Fresh Labor push for a new tax that will impact every Australian: What it means for you

A Labor MP has issued a call for a new tax on sugary drinks such as Coke, fruit juices and sports drinks – a year after a controversial national inquiry into the diabetes epidemic recommended the levy.

Dr Mike Freelander, MP for the federal seat of Macarthur on Sydney‘s south-western edge, told Daily Mail Australia this week that he supports a levy on sugar-sweetened beverages. 

Dr Freelander, a medically-trained doctor, called on Prime Minister Anthony Albanese to support a proposal, pushed by a parliamentary inquiry he chaired, to force beverage producers to make healthier drinks. 

The 20 per cent tax would also raise an additional $1.4billion of government revenue over four years – coming at a time where tobacco excise collection dropped almost $5billion this financial year. 

‘The levy is a way to encourage manufacturers to reduce sugar content in their products and there is increasing global evidence of the benefits on community health and wellbeing,’ said Dr Freelander, a backbencher. 

Sugar-sweetened beverages are defined as water-based drinks with added caloric sweeteners such as sucrose, high-fructose corn syrup, or fruit juice concentrate. 

The tax would include soft drinks, sports drinks, fruit drinks, energy drinks, cordials and drinks made with added fruit juice concentrate. 

A number of Coalition members of the diabetes inquiry committee opposed the introduction of a levy in the final report. 

Dr Mike Freelander (right), the Labor member for Macarthur has reaffirmed his support for a sugary drinks tax a year after a parliamentary inquiry he chaired recommended the levy

Health experts have resurfaced calls for a sugary drinks tax in Australia in a bid to tackle the ongoing obesity and diabetes epidemic

Deputy chair of the committee Julian Leeser, Liberal MP for Berowra, said the tax would disproportionately fall upon Australia’s lowest earners. 

‘People are doing it tough and struggling to pay bills and put food on the table,’ he told the Sydney Morning Herald last year. 

‘There’s also a real issue about whether a sugar tax would change behaviour.’ 

Dr Freelander’s comments come as a new study showed public support for a sugar tax.

The study was published in the Australian and New Zealand Journal of Public Health on Wednesday and led by professor Caroline Miller, president of the Public Health Association of Australia (PHAA).

More than half (56 per cent) of the study’s 1800 respondents supported a health levy tax on sugary drinks in line earlier research from 2017. 

Dr Miller said sugary drinks were a significant contributor to obesity – a disease which has overtaken cancer as the leading cause of Australia’s preventable disease burden. 

She said Australia is facing a serious public health issue, one that warrants a policy approach defined by ‘strong leadership’. 

Julian Leeser, the Liberal member for Berowra (pictured) last year opposed calls for a sugar tax in Australia, claiming the tax would disproportionately hurt low-earners

Critics of the sugar tax claim dietary choices should be left to the individual and that lower-earning Australians would be hardest hit by the levy. 

The Australian Beverages Council has led the opposition against the sugary drinks tax – claiming declining consumption rates suggested something else was to blame.

‘The tax is a misguided attempt to address a complex problem like obesity that lacks real world evidence it has any discernible impact on weight,’ Geoff Parker, chief executive of the Council said in a statement last year. 

‘Consumption of sugar from drinks in Australia has decreased significantly over the last 20 years at the same time overweight, obesity and diabetes rates have continued to rise. 

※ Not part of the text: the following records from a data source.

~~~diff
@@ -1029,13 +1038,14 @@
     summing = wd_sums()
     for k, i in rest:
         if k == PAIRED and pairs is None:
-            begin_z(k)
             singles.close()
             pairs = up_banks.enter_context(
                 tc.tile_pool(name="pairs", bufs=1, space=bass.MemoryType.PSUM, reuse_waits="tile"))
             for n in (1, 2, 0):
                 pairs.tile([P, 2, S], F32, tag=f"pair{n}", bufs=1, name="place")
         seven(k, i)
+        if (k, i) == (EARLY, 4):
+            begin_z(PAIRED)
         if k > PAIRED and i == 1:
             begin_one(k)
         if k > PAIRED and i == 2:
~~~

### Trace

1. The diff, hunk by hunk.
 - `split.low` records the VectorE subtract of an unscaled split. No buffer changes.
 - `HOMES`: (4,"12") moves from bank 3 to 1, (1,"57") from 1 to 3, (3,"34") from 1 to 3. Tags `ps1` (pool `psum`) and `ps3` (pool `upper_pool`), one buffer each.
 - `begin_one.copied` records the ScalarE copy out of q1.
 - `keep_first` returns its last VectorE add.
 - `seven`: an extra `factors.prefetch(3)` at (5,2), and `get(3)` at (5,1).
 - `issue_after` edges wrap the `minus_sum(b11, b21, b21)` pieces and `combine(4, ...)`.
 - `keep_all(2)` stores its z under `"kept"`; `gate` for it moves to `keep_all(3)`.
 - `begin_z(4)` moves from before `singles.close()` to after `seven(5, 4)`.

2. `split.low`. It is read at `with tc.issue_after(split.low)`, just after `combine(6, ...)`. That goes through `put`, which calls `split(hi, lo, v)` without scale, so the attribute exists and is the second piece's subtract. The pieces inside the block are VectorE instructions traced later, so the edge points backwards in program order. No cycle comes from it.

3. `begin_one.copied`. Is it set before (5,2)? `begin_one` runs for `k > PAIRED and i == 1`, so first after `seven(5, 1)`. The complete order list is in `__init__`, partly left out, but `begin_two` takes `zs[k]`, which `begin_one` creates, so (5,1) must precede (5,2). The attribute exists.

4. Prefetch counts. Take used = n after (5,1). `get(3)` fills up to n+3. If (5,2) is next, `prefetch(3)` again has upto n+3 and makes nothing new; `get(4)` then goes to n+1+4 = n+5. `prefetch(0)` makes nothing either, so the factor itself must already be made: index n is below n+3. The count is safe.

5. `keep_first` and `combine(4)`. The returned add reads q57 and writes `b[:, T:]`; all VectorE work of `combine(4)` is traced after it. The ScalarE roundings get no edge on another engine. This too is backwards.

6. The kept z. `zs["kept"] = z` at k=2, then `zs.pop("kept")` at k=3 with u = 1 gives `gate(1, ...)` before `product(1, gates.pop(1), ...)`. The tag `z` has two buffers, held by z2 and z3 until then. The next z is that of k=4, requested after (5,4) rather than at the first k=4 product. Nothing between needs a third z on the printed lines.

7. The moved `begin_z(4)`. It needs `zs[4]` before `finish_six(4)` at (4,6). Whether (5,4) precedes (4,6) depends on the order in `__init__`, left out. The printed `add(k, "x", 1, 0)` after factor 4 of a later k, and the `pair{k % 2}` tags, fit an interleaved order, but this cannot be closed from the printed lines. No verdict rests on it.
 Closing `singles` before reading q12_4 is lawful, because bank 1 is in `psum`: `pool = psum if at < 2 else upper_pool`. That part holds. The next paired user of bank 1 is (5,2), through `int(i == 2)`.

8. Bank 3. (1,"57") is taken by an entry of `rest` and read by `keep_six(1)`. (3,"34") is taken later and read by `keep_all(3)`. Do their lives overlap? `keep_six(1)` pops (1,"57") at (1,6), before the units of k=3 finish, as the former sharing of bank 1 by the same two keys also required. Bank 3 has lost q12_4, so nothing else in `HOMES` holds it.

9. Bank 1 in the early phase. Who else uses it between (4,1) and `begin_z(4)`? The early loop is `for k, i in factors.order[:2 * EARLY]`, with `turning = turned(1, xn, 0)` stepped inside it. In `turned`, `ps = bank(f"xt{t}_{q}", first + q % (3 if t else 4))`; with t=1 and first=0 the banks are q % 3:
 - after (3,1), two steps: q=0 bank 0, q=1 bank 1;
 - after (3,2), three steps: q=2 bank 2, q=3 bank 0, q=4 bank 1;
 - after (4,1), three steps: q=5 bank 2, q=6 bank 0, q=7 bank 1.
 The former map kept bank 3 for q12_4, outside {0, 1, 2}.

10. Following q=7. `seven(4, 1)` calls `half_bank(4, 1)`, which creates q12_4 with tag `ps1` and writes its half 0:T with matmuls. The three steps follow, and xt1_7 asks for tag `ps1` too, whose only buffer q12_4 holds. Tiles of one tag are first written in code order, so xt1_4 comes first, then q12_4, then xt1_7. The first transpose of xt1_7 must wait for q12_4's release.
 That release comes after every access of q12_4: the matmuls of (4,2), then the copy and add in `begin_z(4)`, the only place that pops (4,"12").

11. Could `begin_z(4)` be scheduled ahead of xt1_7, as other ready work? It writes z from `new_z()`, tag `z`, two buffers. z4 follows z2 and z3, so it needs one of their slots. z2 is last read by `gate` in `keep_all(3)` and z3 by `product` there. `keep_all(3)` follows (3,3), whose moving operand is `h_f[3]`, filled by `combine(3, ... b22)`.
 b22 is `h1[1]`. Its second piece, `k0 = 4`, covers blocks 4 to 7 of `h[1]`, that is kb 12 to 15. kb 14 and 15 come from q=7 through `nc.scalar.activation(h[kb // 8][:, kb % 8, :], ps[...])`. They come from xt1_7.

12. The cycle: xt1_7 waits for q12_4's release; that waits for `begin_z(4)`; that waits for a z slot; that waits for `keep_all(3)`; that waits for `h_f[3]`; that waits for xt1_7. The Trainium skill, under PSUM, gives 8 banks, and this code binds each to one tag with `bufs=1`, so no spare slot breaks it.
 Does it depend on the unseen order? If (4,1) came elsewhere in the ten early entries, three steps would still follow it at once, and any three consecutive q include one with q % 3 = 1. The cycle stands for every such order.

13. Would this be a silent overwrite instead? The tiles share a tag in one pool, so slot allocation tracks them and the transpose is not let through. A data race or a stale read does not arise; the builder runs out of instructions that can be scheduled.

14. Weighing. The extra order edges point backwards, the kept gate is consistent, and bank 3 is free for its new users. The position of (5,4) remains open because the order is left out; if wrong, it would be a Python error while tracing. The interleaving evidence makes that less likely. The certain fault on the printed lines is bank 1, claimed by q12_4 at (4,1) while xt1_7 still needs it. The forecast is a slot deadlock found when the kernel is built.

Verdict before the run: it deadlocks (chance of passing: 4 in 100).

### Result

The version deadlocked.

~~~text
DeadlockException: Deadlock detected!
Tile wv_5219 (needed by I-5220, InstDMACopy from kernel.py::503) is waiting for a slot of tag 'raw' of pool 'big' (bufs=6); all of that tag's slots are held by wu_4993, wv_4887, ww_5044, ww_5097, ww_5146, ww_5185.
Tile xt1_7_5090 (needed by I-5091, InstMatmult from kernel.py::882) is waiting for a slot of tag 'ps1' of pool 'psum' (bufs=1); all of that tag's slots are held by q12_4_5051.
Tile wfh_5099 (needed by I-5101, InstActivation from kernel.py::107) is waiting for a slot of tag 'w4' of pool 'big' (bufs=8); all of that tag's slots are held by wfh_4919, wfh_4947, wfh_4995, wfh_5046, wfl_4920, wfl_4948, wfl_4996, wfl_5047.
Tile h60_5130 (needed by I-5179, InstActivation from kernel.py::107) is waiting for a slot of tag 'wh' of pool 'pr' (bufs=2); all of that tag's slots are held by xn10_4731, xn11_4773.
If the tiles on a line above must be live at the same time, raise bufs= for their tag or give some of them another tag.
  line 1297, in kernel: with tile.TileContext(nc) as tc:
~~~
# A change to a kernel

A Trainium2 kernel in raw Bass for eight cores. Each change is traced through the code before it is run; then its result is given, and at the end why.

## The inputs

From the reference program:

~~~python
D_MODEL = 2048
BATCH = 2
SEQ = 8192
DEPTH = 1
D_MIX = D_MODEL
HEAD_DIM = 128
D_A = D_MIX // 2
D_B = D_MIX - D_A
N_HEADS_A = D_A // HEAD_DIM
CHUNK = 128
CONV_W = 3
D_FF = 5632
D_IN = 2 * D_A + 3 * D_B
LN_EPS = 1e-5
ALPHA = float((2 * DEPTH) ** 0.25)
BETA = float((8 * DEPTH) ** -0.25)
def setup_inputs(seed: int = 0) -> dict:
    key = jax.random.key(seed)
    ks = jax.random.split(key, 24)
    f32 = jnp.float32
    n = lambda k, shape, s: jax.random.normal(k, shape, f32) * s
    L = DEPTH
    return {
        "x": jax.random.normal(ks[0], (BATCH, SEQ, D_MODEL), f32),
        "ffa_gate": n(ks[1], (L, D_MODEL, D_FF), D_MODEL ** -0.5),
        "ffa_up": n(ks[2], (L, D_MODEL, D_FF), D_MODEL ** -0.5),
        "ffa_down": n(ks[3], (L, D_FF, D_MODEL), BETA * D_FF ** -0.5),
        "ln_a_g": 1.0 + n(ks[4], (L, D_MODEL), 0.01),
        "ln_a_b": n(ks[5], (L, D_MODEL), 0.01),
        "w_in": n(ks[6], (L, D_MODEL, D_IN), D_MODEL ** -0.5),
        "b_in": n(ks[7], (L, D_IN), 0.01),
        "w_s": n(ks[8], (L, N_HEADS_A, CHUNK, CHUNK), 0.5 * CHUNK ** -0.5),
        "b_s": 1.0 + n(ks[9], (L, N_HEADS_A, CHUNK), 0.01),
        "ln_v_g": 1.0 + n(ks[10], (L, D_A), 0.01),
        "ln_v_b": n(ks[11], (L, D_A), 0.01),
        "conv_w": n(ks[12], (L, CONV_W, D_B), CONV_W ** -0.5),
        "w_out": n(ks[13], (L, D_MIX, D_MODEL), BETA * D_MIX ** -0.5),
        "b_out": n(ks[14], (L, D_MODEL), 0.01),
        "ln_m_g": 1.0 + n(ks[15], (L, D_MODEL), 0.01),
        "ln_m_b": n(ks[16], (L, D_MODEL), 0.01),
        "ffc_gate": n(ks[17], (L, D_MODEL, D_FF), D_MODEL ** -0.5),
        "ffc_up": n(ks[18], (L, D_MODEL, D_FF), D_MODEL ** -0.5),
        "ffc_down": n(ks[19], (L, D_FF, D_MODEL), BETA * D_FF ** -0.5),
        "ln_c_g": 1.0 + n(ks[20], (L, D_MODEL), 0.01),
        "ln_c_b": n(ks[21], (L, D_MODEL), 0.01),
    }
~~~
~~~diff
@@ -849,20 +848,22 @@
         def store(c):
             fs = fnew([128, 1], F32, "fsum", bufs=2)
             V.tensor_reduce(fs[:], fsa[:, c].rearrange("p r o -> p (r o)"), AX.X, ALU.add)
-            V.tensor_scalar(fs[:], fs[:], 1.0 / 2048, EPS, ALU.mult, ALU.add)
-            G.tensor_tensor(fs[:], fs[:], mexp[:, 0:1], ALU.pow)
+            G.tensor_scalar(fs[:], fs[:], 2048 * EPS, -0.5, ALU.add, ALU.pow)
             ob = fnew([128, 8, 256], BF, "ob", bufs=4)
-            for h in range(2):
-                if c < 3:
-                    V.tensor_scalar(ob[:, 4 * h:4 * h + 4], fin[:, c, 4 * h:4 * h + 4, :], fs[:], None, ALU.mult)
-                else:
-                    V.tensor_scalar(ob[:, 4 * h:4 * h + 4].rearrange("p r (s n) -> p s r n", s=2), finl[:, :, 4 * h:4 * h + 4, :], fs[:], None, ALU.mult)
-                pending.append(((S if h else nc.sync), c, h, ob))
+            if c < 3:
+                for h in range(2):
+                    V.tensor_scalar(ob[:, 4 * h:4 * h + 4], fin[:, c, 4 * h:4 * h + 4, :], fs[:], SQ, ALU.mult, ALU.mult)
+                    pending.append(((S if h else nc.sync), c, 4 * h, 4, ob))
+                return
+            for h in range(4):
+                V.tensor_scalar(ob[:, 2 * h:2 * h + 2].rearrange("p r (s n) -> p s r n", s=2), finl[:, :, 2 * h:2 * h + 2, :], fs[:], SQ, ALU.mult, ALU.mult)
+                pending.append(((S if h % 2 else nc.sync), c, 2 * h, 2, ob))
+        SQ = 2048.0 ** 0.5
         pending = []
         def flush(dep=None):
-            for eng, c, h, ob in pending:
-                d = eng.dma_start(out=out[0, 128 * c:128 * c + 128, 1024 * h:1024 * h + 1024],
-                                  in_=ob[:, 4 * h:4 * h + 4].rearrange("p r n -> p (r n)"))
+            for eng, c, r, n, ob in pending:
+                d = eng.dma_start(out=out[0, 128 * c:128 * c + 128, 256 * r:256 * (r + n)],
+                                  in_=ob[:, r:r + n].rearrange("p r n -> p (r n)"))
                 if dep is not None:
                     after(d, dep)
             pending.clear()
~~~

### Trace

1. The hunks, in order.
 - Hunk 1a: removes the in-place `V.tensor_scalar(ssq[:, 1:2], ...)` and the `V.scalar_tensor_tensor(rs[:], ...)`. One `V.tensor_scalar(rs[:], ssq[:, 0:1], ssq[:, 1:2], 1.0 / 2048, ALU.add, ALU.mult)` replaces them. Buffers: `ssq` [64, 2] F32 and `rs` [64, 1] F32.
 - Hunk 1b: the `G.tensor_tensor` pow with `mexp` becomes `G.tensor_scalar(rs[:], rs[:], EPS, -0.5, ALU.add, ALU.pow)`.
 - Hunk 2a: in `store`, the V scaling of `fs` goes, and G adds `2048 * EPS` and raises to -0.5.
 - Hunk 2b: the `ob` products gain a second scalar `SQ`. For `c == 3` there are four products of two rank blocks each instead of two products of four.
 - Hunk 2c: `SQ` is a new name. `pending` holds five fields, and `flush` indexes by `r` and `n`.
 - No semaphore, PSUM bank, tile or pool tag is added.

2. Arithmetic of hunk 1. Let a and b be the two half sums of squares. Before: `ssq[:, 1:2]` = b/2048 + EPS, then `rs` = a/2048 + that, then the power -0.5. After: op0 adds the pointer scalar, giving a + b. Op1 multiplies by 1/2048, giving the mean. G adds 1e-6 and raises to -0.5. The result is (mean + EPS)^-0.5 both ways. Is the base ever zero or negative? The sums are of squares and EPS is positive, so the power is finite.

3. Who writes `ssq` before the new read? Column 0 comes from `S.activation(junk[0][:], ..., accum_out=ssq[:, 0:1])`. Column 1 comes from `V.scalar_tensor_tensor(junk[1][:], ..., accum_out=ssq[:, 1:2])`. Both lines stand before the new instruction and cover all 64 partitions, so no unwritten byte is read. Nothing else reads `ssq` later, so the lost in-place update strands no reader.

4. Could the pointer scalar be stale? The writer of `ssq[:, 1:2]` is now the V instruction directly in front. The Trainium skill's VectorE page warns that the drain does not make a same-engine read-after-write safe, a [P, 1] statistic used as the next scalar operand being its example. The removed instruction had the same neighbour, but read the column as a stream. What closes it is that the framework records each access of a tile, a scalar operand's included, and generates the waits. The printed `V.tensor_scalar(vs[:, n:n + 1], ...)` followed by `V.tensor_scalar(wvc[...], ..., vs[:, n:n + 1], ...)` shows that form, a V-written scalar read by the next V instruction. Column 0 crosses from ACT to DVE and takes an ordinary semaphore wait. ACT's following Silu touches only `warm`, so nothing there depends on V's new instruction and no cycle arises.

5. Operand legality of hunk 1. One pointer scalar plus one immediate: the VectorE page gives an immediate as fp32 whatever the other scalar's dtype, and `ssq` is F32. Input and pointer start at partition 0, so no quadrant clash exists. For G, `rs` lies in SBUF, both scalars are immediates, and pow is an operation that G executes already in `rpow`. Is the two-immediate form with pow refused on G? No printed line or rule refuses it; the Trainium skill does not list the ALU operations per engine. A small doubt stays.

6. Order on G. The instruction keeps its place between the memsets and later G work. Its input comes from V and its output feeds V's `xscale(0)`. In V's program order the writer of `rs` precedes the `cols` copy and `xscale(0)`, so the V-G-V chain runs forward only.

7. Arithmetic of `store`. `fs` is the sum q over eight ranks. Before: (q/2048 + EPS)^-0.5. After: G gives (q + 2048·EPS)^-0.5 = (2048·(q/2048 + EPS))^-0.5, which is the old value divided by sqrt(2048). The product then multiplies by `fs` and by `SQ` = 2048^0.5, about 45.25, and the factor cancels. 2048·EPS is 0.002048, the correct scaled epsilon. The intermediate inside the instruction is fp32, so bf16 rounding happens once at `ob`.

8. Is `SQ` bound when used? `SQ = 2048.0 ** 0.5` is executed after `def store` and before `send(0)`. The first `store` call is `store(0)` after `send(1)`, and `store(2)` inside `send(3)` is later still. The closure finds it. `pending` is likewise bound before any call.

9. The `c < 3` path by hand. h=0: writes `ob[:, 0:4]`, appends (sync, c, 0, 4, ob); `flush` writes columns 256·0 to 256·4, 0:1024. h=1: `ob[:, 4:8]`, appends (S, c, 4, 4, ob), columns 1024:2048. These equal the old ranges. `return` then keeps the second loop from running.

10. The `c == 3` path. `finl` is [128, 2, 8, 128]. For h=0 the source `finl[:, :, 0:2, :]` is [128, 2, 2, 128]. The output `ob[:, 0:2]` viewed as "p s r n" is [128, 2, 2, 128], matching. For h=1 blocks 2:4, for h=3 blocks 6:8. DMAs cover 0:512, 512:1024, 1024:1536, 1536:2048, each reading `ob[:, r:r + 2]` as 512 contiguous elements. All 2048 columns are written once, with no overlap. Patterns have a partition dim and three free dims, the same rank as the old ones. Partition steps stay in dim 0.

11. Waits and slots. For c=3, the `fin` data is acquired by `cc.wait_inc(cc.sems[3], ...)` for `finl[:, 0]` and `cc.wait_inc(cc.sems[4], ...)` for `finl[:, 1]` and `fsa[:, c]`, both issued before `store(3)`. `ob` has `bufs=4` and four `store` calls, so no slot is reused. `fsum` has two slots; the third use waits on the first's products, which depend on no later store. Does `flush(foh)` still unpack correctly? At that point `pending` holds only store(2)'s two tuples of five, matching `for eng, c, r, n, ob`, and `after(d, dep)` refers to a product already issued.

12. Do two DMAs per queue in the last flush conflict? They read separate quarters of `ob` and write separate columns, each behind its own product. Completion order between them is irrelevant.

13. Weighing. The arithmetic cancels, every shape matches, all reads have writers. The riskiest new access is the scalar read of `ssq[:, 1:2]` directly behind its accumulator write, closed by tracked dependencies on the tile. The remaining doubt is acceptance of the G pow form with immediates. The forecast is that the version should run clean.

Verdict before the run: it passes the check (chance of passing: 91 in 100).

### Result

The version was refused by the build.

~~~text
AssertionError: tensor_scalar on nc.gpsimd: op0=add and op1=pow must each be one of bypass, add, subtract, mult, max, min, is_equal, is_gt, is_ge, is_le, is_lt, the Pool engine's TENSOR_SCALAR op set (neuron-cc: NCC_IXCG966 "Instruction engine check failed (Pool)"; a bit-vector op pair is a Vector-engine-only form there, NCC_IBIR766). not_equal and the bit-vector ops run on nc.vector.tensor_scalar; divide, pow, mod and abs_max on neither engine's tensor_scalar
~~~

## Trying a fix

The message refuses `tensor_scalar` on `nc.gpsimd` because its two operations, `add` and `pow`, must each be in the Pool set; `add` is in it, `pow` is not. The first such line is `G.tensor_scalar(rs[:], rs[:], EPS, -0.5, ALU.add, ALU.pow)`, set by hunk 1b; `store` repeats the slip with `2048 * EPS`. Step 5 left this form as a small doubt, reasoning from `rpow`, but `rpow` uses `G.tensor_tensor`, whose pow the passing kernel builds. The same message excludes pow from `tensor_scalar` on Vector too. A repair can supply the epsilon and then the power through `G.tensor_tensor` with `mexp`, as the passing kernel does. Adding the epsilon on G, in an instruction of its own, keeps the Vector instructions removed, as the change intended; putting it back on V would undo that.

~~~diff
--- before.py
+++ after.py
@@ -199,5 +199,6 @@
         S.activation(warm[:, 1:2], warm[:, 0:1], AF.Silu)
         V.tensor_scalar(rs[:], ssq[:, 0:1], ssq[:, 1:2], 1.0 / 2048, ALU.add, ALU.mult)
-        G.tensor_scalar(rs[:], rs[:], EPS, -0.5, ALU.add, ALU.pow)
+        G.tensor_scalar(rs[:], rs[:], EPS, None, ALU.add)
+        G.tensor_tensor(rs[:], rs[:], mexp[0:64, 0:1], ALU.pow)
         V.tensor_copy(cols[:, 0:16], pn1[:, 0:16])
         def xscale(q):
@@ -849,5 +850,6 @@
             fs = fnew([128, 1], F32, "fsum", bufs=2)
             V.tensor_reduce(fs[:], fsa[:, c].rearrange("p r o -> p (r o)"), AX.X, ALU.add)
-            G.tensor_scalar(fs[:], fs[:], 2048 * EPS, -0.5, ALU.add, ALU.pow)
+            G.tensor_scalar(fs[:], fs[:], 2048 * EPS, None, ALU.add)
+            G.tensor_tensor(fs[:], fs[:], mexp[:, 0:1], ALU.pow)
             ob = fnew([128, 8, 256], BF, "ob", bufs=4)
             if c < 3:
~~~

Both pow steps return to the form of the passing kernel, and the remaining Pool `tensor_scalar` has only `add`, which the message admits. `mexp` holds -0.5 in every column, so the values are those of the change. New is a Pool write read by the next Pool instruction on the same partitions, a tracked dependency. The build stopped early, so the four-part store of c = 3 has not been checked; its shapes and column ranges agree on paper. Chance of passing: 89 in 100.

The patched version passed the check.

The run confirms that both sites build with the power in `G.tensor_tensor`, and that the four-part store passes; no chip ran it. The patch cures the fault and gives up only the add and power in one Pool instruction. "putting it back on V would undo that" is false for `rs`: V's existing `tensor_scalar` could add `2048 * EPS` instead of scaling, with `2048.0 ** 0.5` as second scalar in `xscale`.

‘Clearly soft drinks aren’t driving the nation’s expanding waistline which makes this call for a tax illogical and clearly just a revenue raiser for public health groups.’

Sugar taxes are already in place in a number of European and American countries including the UK, France, Norway, Mexico and Chile.

One study suggested the daily sugar intake of UK children fell by five grams within a year of the tax being introduced in 2018, while adults cut their intake by 11 grams. 

But chief executive of the PHAA Terry Slevin said the study proved there was ‘genuine community concern about unhealthy drinks’.

‘Health Minister Mark Butler and the Albanese government have implemented strong and effective measures to curb smoking and vaping, we believe similarly decisive action is needed to tackle obesity.

‘We know what needs to be done, now is the time to do it.’ 

The Australian Medical Association, the peak representative body for doctors in Australia, advocates for a tax of $0.40 per 100 grams of sugar.